Skye had asked about her name. Her mom had just said she liked it. Had it been a tribute to Charlie, perhaps even to Haven Point? The idea gave her a little rush of warmth.
“But Gran, had she said something about Haven Point recently? You said she put the instructions in her will a year before she died.” The timing implied a sentiment right at the sur
face, not “buried deep.”
Gran opened her mouth as if to speak, but before she could get a word out, her face crumpled in anguish.
“Oh Gran, I’m so sorry.”
She nodded and waved a little, as if to say, I just need a moment.
“So, what happened to Patrick?” Skye asked Georgie. She hoped she had chosen a safe change of subject.

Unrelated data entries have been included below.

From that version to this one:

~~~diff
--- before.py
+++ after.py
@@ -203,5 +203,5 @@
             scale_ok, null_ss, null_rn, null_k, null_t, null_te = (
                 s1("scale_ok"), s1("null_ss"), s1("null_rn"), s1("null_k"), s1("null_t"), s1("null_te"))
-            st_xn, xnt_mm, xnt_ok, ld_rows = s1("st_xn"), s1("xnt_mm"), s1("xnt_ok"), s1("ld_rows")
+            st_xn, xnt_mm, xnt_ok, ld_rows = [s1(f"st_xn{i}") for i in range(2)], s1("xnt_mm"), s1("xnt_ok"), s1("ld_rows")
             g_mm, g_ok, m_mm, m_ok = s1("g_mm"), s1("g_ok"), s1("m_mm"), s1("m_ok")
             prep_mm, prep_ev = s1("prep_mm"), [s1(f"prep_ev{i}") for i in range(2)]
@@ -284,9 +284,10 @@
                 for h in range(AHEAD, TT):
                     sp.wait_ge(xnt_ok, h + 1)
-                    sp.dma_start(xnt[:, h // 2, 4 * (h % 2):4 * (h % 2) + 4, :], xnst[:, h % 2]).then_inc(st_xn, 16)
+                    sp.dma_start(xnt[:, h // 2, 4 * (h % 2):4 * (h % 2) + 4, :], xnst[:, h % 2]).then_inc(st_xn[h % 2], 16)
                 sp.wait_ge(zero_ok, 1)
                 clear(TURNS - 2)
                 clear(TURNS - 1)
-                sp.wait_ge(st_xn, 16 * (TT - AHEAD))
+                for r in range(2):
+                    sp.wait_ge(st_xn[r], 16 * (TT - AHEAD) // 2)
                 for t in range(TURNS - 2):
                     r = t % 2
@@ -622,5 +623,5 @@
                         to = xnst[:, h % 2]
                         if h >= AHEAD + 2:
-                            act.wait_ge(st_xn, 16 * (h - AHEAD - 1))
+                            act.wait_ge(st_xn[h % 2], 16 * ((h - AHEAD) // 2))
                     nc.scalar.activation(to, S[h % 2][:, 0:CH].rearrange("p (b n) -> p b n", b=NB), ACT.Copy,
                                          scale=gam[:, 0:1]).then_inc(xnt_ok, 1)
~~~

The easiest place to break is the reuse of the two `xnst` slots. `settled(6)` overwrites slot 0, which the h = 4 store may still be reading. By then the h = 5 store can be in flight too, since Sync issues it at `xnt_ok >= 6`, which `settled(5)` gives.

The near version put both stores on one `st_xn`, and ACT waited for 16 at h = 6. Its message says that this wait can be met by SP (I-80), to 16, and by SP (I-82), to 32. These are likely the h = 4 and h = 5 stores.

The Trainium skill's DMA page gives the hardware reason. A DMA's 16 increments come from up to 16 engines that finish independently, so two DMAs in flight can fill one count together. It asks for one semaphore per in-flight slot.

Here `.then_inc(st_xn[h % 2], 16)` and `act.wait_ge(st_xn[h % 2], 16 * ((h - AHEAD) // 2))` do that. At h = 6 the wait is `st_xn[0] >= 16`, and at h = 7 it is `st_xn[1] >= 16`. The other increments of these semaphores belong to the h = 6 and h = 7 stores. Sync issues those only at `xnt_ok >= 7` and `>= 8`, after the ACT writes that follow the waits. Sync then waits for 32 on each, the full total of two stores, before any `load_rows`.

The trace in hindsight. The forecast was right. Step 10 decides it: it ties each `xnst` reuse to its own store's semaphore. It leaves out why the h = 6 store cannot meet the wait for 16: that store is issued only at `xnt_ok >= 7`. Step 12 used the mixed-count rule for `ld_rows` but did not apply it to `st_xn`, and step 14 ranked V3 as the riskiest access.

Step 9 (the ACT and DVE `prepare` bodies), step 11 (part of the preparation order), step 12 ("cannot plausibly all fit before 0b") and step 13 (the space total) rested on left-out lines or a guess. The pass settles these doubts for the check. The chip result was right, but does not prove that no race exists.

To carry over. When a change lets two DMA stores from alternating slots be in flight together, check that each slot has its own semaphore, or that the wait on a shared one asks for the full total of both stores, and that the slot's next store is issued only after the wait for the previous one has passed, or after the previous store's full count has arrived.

“He married a wealthy heiress,” she replied. “Ran for a seat in the New York legislature, but he caused a huge scandal when he got some young staffer pregnant. His wife divorced him, and he’s had two more wives since. He never changed.”
“Does he still come to Haven Point?”
“He used to occasionally, but he doesn’t get on with his family very well,” Georgie said. “Even the Donnellys know he’s bad news. He went to law school at some point. He’s an ambulance chaser in California now. You know the guys in the ads? ‘Have you been harmed by asbestos?’ That sort of thing. He’s made a lot of money,” Georgie grudgingly acknowledged.
“His son comes up here, though,” Gran said. She’d wiped her eyes and nose, and though Skye heard fatigue in her voice, she seemed to have mastered herself.
“Oh, that reminds me.” Georgie, her eyes suddenly alive with news, turned to Gran. “I heard they finally arrested him. I doubt we’ll be seeing him again this summer.”
“Wait … which son of Patrick’s?” Skye said, feeling a sudden dread.
“His younger son, Ryan,” Gran said. “Oh, that’s right. You probably know him from D.C.”
“Yes, I know him! What on earth are you talking about?”
“Oh, steer clear of that guy,” Georgie said, shaking her head, clearly not aware that Skye was about to jump out of her skin. “He’s even worse than his dad.”
“What did he do?”
“He’s the one responsible for Steven Barrows ending up in rehab. The Barrows Family has had a bad summer, I tell you. Not just Steven…” Georgie turned toward Gran again, about to go off on another tangent.
“Please, Georgie. I really need to know what happened.” Skye gripped the tops of her thighs with her hands.